Ağabeyimle ben, çocuğu bizimle alay ediyor sandık, ama o içtenlikle konuşuyordu: "Saat dörtte başlıyormuş, ben gideceğim," diye sözünü tamamladı.
"Belki geliriz," deyip ayrıldık. Öğleden sonra evden izin koparmak kolay oldu. Olayı babam da biliyormuş, bu yeni buluşu gidip görmemizi sağlık verdi üstelik.
Sponek, tramvayın Galatasaray dönemecinde, şimdi bir gece kulübü olan, o zamanın tanınmış bir birahanesiydi. İçi geniş, sessiz ve serindi. O gün için bir
gösteri salonu durumuna sokulmuştu.
Kapıdan, yine o gün için çok büyük bir para olan onar kuruşu vererek girdik. Erken geldiğimizden, en ön sırayı kaptık. Zaten çok kalabalık olmadı. Sıralar dolmadı bile. Nerede sinemalara şimdiki can atma?

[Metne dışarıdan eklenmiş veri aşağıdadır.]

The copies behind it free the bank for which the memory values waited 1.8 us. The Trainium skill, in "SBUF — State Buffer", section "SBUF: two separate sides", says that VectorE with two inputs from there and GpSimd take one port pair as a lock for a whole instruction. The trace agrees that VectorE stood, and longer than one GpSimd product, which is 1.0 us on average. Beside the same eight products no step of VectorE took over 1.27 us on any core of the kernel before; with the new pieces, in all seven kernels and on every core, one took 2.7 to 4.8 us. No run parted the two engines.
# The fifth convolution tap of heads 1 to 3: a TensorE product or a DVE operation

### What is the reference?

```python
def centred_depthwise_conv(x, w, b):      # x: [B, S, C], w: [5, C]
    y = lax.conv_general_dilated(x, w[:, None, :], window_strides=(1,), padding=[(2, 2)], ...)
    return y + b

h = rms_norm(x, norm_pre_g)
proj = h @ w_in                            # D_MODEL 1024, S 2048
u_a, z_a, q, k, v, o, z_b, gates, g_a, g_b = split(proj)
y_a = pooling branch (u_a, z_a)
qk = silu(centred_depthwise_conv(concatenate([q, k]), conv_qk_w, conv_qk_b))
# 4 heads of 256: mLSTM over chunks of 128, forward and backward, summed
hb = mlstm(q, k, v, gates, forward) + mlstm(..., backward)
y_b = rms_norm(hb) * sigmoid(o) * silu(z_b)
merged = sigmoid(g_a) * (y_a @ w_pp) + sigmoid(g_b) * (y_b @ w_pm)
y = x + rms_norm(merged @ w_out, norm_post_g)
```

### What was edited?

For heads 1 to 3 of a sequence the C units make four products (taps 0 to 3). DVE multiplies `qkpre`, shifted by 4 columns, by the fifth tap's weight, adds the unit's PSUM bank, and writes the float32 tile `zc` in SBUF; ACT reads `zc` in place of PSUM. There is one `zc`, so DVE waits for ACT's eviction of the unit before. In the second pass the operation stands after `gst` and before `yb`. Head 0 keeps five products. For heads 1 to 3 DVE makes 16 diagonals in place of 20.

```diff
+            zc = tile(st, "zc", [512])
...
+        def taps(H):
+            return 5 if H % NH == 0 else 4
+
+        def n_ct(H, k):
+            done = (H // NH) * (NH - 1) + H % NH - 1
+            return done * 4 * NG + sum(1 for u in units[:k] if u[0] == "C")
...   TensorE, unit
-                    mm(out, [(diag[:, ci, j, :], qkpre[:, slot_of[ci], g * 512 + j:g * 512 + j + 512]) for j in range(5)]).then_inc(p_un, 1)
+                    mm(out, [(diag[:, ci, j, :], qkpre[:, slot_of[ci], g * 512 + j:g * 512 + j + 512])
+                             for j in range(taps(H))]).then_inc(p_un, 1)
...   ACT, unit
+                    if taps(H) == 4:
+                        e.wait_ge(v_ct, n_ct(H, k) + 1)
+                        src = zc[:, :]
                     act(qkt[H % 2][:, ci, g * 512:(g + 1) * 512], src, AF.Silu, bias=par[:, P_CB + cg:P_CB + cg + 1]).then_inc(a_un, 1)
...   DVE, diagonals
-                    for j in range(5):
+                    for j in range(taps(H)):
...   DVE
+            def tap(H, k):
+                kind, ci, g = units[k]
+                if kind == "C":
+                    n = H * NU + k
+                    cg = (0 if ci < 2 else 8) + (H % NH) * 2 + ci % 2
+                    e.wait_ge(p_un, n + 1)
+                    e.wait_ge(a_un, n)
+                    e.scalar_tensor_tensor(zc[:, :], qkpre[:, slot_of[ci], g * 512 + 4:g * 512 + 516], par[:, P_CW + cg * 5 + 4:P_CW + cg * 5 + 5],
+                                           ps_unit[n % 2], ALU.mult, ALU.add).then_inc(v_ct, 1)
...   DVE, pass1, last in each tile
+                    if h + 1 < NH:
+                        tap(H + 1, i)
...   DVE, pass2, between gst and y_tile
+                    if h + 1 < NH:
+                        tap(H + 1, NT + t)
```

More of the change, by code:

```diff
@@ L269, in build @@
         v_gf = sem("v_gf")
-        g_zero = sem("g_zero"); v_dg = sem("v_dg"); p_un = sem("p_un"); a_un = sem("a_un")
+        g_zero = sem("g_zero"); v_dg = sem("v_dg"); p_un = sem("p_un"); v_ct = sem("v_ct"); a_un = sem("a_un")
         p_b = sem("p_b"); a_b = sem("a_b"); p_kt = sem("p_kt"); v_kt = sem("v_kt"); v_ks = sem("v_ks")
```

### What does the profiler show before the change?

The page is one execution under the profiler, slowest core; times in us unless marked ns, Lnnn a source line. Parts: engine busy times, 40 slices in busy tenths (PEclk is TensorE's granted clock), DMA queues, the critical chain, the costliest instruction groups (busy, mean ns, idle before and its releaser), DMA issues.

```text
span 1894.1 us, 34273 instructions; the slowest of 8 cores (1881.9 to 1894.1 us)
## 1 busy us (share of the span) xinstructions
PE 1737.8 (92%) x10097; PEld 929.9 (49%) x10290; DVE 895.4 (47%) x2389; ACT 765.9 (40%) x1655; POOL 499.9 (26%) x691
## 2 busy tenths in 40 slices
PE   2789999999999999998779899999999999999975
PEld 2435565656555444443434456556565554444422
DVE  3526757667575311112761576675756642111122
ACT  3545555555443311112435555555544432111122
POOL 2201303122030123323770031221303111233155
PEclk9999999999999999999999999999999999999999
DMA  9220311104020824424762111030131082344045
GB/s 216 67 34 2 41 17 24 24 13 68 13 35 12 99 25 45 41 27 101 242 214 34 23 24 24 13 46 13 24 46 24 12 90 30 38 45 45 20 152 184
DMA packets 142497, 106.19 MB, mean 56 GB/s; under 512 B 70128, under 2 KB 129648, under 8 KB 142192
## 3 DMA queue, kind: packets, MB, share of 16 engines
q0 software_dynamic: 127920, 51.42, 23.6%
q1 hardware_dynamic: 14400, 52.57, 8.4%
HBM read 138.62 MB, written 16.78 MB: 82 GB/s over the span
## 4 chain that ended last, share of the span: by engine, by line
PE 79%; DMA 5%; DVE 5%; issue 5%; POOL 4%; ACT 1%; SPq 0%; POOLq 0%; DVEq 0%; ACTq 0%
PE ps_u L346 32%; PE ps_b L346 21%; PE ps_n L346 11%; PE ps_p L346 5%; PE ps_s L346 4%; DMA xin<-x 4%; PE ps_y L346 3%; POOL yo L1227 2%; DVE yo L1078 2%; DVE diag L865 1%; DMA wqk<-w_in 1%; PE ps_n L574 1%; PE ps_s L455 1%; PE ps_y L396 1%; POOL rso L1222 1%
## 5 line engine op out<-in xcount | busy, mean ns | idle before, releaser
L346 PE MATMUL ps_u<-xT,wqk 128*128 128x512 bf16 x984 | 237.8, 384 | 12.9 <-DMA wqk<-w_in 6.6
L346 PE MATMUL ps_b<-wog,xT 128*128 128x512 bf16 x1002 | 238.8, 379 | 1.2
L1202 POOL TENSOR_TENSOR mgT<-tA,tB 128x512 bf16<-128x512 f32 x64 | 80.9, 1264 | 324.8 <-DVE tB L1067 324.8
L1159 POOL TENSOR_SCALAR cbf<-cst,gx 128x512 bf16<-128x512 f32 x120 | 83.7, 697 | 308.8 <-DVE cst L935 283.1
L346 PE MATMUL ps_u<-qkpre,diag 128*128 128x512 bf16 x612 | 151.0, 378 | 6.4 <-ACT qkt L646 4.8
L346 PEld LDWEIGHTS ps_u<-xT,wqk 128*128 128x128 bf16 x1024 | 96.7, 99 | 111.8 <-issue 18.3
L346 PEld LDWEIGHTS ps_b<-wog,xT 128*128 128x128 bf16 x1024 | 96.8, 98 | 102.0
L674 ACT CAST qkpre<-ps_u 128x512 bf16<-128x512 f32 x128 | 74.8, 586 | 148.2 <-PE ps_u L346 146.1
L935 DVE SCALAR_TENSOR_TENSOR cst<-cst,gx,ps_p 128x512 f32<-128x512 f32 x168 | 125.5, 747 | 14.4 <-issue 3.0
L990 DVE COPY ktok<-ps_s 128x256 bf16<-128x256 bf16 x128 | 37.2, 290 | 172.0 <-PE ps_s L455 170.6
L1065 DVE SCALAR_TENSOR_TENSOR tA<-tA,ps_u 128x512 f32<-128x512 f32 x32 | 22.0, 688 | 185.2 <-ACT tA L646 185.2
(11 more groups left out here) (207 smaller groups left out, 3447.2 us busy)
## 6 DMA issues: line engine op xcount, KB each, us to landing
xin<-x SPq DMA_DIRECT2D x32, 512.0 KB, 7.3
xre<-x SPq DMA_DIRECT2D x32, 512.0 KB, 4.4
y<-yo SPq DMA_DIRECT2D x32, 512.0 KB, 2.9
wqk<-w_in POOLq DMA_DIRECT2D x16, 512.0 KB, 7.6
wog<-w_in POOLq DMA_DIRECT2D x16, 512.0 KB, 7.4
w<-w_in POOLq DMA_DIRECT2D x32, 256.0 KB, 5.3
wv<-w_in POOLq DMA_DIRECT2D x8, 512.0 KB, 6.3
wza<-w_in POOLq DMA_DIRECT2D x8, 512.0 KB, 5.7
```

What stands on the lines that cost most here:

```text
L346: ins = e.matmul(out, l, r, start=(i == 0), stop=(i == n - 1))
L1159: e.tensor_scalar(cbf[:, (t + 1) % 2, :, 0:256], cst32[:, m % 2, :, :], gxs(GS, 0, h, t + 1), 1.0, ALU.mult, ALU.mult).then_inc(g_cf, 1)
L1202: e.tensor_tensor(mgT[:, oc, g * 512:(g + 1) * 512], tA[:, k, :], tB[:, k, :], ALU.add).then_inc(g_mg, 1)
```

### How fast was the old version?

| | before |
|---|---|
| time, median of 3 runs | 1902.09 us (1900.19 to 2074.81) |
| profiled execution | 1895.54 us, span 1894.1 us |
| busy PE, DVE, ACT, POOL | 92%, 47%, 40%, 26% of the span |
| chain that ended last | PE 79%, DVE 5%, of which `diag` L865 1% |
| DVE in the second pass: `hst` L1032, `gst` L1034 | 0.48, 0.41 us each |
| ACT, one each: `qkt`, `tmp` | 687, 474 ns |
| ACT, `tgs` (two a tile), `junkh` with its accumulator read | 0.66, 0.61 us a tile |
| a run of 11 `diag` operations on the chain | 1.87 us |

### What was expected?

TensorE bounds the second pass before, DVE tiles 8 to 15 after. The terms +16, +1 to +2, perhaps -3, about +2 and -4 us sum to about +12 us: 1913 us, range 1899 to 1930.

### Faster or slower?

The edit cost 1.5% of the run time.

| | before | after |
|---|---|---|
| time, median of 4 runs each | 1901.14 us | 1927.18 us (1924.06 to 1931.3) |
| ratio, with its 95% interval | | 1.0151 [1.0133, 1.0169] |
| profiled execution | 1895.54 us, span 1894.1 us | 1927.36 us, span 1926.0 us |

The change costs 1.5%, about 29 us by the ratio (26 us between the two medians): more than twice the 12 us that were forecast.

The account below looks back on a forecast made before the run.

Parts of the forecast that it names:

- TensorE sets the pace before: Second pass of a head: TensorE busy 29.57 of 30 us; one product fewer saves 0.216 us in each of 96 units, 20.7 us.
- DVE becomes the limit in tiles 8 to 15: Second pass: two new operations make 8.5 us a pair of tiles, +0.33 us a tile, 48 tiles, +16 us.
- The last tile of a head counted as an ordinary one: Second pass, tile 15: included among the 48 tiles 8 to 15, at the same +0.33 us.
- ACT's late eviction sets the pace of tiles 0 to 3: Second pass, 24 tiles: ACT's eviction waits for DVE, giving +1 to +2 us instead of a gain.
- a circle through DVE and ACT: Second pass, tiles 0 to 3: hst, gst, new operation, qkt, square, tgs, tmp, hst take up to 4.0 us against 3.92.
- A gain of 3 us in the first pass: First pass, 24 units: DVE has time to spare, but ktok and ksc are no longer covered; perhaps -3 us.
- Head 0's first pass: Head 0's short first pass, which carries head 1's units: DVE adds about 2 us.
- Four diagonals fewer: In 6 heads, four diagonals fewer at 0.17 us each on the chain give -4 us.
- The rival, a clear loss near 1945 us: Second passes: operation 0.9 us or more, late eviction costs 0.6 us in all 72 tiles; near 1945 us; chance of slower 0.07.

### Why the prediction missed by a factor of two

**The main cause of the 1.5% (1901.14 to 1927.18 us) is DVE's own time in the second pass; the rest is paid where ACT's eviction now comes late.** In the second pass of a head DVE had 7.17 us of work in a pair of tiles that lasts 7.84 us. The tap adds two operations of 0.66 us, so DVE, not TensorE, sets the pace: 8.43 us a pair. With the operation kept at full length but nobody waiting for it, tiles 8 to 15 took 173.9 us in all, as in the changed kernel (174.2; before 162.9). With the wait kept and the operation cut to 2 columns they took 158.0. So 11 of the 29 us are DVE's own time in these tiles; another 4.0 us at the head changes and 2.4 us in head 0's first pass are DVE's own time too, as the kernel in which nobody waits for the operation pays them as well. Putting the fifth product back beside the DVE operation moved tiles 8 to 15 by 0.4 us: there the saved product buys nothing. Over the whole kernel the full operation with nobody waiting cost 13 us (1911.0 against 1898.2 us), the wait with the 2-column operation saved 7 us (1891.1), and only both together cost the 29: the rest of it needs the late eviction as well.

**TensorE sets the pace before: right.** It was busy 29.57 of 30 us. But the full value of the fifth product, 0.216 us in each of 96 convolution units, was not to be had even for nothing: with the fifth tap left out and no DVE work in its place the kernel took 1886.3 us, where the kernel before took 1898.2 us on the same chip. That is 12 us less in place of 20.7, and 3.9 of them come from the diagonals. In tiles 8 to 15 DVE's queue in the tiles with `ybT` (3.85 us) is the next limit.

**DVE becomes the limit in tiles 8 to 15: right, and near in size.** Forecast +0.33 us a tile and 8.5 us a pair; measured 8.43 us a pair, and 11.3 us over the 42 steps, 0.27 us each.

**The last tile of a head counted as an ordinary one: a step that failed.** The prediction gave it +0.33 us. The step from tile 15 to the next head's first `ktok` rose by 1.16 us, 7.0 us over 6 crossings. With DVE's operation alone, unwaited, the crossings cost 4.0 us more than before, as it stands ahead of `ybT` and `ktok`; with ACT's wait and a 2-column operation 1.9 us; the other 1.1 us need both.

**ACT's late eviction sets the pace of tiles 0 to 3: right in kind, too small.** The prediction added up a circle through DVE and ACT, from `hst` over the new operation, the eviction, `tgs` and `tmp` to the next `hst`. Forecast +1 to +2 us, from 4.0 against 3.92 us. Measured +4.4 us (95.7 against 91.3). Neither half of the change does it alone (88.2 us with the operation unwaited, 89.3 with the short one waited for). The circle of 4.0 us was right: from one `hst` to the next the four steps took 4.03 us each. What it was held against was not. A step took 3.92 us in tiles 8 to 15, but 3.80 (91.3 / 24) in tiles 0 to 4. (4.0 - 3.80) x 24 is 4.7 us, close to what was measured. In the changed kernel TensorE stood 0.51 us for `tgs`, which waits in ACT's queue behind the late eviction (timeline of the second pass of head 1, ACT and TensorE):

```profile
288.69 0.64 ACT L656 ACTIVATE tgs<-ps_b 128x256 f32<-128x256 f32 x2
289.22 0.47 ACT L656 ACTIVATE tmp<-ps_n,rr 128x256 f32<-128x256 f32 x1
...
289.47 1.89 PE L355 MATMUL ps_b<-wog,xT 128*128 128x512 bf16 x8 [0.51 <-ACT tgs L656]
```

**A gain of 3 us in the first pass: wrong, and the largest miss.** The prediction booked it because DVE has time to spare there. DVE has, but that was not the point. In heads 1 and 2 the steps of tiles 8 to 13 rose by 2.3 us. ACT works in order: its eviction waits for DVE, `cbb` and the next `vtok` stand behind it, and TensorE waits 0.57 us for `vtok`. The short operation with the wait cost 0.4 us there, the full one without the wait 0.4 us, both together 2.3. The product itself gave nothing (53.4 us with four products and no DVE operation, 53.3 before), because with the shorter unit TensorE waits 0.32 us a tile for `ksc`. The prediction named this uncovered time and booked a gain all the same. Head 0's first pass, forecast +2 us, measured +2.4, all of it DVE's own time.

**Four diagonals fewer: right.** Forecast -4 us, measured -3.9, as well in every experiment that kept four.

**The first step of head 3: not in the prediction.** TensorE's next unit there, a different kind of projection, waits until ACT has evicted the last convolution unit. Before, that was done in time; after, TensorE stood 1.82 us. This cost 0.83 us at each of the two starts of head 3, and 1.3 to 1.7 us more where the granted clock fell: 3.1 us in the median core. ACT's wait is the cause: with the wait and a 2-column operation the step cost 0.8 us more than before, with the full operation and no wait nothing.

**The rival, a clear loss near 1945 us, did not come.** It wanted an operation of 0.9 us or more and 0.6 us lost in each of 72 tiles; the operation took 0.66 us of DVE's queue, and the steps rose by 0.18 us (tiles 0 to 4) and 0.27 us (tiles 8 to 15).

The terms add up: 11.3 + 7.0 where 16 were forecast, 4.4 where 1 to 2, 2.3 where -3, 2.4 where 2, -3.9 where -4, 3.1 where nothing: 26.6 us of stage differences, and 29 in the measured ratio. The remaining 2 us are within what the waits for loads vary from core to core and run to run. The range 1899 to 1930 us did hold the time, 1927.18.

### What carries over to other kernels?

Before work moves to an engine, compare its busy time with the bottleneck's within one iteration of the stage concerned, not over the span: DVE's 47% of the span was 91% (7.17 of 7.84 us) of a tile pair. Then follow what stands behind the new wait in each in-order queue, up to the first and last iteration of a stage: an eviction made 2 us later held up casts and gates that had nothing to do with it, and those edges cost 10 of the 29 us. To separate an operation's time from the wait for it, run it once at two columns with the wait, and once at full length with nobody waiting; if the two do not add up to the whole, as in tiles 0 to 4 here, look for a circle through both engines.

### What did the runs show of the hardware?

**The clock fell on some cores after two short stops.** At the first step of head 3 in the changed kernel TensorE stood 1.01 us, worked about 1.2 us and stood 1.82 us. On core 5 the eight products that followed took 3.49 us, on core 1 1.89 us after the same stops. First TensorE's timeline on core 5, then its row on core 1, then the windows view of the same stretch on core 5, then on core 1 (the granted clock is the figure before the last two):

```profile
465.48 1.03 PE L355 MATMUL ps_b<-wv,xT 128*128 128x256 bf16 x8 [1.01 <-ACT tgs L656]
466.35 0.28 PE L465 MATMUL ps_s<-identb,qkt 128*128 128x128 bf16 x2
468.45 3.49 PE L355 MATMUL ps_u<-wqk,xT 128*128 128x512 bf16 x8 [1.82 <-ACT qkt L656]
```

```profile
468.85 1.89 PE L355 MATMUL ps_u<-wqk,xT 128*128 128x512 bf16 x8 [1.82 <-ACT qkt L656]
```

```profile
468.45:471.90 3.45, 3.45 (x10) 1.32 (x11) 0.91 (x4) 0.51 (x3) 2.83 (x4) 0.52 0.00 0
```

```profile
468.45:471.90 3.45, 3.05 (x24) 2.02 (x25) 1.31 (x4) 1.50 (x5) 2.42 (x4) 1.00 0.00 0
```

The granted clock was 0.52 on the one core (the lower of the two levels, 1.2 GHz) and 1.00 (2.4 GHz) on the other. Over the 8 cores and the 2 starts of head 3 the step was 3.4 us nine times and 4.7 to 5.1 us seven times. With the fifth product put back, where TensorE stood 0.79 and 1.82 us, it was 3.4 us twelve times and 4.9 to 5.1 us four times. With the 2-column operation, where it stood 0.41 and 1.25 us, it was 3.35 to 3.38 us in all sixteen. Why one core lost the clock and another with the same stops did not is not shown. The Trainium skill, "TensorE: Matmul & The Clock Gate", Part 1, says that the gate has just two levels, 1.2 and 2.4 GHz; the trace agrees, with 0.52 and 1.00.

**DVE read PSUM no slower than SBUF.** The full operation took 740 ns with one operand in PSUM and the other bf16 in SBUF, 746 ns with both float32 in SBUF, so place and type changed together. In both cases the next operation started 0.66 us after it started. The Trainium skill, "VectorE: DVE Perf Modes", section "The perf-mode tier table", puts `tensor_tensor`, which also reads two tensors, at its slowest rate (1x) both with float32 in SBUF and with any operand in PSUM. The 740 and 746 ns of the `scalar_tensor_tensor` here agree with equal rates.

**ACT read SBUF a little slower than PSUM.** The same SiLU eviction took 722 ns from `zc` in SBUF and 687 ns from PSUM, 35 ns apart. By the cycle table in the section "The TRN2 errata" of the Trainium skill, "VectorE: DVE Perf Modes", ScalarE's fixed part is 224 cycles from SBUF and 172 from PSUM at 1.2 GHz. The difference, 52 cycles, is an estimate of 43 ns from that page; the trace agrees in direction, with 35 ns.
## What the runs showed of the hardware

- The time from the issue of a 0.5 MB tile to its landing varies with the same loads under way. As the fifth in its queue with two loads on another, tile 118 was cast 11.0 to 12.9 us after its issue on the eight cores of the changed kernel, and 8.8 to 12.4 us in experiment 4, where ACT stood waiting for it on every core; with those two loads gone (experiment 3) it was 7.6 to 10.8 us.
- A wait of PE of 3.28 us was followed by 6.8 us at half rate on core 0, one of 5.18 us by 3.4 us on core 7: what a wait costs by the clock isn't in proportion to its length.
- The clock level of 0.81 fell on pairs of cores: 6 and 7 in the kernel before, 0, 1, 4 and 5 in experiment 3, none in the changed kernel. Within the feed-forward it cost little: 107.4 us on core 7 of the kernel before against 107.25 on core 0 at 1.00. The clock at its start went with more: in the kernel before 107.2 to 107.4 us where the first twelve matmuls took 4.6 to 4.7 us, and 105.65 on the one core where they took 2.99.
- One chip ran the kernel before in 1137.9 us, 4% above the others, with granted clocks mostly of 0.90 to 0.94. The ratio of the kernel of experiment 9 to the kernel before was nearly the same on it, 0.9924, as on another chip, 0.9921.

O zamanlar halk eğlenceye daha mı az düşkündü? Yoksa, Cuma, Cumartesi, Pazar demeyip dinlenme gereğini duymadan kazanmayı mı seviyordu? Gündüz eğlenceleri ve hatta o devirde İstanbul'a sık sık gelen yabancı tiyatro, opera, operet, sirk topluluklarının gündüz düzenledikleri gösteriler pek ilgi bulmazdı.
Karşımızda bir, bir buçuk metrakeralik bir beyaz perde vardı. Buna bir anlam vermeden bakıyorduk. Yan duvarlardaki ilanlardan da bir şey anlayamıyorduk. Canlı fotoğraf, asrın harikası, Andluzya'da boğa güreşi, şimendüferle seyahat... Bunlar, içimizde, ne olduğu yolundaki öğrenme isteğini körüklemekten başka bir işe yaramıyordu.
Derken ortalık birden karardı. Yoğun bir karanlık içinde kalınca korktuk. Elim, bilinçsiz olarak ağabeyimin elini buldu, bir tehlikeli durum varmışcasına sımsıkı kavradım. Arka sıralardan ıslıklar başladı. Kimse, karanlığın durum gereği olduğunu kavrayamadığından, pencerelere örtülen kara perdelerin kaldırılması isteniyordu.
O zamanlar İstanbul'da elektrik yoktu. Abdülhamit'in kuşkusu elektriğin yurdumuza girmesini engellemişti. Sinema makinesini çalıştırmak ve şeritini aydınlatmak için kullanılan petrol lambalarından çıkan gaz kokusu, seyircileri rahatsız etmekteydi. Perdenin önüne gelen biri, bu karartının gereğini açıkladı ve hemen ardından gösteri başladı.
Avrupa'nın bir yerinde bir istasyon... Bacasından fosur fosur kara dumanlar savuran bir lokomotif, arkasına takılı vagonlarla duruyor. Rıhtımda aceleyle gidip gelenler. Ama ne gidiş geliş! Birer deli sanırsınız hepsini. Hareketler o kadar hızlı, ölçüsüz ve tuhaf ki...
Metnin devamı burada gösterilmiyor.